[Entries taken from a collection]
++++
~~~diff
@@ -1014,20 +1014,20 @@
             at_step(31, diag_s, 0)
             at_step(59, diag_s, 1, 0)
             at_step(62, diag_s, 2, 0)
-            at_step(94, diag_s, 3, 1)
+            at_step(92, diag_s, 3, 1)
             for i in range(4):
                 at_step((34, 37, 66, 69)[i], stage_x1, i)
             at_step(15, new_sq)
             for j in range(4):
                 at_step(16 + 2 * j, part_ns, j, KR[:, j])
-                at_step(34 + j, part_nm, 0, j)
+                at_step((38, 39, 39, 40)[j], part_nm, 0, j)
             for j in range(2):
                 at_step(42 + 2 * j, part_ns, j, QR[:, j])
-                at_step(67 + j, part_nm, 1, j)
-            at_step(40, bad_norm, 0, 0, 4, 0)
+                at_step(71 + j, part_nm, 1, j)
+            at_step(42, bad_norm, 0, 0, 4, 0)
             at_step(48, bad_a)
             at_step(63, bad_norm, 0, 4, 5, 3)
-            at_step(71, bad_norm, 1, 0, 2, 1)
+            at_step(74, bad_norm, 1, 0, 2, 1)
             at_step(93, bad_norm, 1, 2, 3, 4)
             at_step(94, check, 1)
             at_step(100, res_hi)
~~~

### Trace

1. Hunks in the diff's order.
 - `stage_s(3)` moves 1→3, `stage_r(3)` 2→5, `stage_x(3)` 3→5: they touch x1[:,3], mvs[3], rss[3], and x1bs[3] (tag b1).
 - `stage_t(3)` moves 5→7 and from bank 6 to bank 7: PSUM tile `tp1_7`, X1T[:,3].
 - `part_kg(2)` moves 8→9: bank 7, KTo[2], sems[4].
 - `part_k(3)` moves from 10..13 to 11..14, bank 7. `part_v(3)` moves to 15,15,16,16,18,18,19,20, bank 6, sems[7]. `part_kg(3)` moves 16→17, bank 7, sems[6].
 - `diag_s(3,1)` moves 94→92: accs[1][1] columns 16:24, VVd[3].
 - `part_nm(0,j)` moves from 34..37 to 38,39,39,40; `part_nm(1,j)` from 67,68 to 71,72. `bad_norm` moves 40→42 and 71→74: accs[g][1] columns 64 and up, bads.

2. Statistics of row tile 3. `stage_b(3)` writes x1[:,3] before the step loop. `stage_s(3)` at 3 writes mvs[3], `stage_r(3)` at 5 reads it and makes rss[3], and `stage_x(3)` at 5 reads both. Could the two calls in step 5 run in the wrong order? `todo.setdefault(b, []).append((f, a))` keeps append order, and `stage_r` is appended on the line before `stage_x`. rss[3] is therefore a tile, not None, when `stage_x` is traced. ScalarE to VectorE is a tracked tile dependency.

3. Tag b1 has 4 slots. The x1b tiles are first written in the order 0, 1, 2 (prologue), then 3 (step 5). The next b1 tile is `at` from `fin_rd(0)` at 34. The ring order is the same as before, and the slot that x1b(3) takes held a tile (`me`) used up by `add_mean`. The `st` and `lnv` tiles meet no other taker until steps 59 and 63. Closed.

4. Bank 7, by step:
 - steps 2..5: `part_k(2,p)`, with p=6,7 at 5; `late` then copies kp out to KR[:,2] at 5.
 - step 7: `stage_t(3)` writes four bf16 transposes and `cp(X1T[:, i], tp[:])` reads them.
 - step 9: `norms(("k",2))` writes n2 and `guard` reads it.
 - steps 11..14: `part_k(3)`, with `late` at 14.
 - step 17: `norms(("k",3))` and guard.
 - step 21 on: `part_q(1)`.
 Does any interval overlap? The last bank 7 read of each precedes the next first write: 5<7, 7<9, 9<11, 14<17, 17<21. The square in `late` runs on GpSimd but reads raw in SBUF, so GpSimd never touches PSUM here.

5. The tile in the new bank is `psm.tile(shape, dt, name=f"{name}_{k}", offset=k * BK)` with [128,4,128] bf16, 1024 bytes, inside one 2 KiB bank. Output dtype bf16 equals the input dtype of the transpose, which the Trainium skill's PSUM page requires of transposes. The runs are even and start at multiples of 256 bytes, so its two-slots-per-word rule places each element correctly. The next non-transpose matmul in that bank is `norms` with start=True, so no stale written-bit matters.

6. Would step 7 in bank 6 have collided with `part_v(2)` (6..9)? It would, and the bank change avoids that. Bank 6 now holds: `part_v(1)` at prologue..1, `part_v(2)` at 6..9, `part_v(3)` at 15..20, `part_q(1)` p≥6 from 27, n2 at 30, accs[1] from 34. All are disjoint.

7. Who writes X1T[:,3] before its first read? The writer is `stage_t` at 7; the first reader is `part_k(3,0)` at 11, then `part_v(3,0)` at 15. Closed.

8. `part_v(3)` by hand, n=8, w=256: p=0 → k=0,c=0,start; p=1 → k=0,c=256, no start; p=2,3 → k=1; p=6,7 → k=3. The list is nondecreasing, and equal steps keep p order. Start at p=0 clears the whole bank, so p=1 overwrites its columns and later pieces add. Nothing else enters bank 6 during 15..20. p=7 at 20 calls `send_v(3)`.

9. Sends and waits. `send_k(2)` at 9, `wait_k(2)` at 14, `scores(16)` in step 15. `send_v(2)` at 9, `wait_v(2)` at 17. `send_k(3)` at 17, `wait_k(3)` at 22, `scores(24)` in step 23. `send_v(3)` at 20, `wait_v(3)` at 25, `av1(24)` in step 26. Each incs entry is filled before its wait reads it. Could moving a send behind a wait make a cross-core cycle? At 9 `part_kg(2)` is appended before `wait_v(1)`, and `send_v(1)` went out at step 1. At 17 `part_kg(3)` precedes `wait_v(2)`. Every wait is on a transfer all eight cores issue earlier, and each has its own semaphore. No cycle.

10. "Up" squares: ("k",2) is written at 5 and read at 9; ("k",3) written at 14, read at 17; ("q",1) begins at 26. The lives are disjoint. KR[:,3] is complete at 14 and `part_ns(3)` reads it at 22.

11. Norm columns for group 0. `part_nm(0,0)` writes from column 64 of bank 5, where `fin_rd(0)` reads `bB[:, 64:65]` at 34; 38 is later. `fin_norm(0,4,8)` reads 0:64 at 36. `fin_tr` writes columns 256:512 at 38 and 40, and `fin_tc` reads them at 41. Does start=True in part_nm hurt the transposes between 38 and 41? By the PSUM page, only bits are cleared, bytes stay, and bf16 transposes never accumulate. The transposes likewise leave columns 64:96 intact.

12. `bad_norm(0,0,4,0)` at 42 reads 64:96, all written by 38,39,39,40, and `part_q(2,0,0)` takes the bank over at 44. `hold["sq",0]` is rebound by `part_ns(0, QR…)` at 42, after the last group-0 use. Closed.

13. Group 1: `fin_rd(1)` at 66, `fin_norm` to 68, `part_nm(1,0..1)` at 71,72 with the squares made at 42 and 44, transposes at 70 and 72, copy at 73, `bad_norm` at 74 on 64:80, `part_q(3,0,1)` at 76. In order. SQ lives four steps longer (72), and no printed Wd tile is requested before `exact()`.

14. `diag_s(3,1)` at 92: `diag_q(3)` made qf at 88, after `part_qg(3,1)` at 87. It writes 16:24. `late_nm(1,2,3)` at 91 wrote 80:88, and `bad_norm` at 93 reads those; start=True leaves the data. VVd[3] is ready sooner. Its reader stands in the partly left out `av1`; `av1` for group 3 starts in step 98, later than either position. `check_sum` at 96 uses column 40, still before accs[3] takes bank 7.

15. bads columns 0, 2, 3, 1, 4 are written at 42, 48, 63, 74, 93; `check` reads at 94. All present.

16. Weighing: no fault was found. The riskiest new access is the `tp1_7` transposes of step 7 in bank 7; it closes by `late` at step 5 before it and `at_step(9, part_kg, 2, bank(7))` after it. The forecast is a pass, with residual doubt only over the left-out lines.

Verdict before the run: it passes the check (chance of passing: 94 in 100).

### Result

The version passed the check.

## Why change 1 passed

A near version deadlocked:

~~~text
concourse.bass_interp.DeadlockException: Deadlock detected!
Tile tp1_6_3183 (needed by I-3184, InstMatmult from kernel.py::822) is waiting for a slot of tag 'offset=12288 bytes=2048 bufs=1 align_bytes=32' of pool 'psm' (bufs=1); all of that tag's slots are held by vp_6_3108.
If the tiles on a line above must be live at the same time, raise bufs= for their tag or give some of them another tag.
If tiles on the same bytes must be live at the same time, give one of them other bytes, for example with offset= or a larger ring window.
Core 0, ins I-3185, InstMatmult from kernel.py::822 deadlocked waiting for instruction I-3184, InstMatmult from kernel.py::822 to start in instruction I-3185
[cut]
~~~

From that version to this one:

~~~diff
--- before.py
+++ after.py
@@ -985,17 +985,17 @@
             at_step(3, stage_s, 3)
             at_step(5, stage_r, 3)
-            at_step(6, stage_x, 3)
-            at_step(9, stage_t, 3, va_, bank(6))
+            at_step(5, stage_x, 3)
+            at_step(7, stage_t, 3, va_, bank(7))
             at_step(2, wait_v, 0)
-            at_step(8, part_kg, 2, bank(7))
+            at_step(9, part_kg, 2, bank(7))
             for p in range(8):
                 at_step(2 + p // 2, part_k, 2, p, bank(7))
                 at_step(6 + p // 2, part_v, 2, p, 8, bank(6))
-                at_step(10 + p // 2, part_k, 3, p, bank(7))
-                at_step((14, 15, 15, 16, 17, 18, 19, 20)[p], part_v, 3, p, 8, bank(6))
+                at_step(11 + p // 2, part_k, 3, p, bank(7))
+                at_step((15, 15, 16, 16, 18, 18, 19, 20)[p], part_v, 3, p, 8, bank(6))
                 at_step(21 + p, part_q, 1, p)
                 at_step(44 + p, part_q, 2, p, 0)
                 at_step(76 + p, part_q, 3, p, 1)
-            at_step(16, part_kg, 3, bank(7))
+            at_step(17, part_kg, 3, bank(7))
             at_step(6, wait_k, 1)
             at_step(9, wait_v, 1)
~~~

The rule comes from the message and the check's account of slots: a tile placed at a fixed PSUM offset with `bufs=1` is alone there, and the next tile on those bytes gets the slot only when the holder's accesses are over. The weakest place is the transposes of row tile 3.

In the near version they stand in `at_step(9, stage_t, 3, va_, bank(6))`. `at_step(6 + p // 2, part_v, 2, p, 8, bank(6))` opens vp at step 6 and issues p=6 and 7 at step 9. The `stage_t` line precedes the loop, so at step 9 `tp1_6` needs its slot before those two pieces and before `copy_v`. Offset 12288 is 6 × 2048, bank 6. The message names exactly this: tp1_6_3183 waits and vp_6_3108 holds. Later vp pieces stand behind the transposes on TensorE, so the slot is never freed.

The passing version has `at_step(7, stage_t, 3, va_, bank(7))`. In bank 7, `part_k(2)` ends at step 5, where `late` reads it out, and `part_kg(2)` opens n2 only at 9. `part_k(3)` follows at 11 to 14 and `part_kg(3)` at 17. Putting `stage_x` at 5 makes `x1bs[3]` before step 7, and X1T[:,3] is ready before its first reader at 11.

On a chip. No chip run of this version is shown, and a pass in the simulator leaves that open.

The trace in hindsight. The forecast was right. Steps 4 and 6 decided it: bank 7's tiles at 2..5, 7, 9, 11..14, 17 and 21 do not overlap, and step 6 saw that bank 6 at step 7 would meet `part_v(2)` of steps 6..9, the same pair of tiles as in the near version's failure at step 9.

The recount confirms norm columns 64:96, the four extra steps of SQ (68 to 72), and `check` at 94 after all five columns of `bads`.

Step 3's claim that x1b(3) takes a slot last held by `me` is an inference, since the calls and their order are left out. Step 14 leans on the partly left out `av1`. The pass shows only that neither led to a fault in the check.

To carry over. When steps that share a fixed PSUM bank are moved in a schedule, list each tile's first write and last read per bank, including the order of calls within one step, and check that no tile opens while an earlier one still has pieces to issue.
++++
Exercise requirements: Copy out the range of lines above starting at the line with "Does any interval" and ending at the line with "5. The tile", exactly and including both.

Reply:
 Does any interval overlap? The last bank 7 read of each precedes the next first write: 5<7, 7<9, 9<11, 14<17, 17<21. The square in `late` runs on GpSimd but reads raw in SBUF, so GpSimd never touches PSUM here.

5. The tile in the new bank is `psm.tile(shape, dt, name=f"{name}_{k}", offset=k * BK)` with [128,4,128] bf16, 1024 bytes, inside one 2 KiB bank. Output dtype bf16 equals the input dtype of the transpose, which the Trainium skill's PSUM page requires of transposes. The runs are even and start at multiples of 256 bytes, so its two-slots-per-word rule places each element correctly. The next non-transpose matmul in that bank is `norms` with start=True, so no stale written-bit matters.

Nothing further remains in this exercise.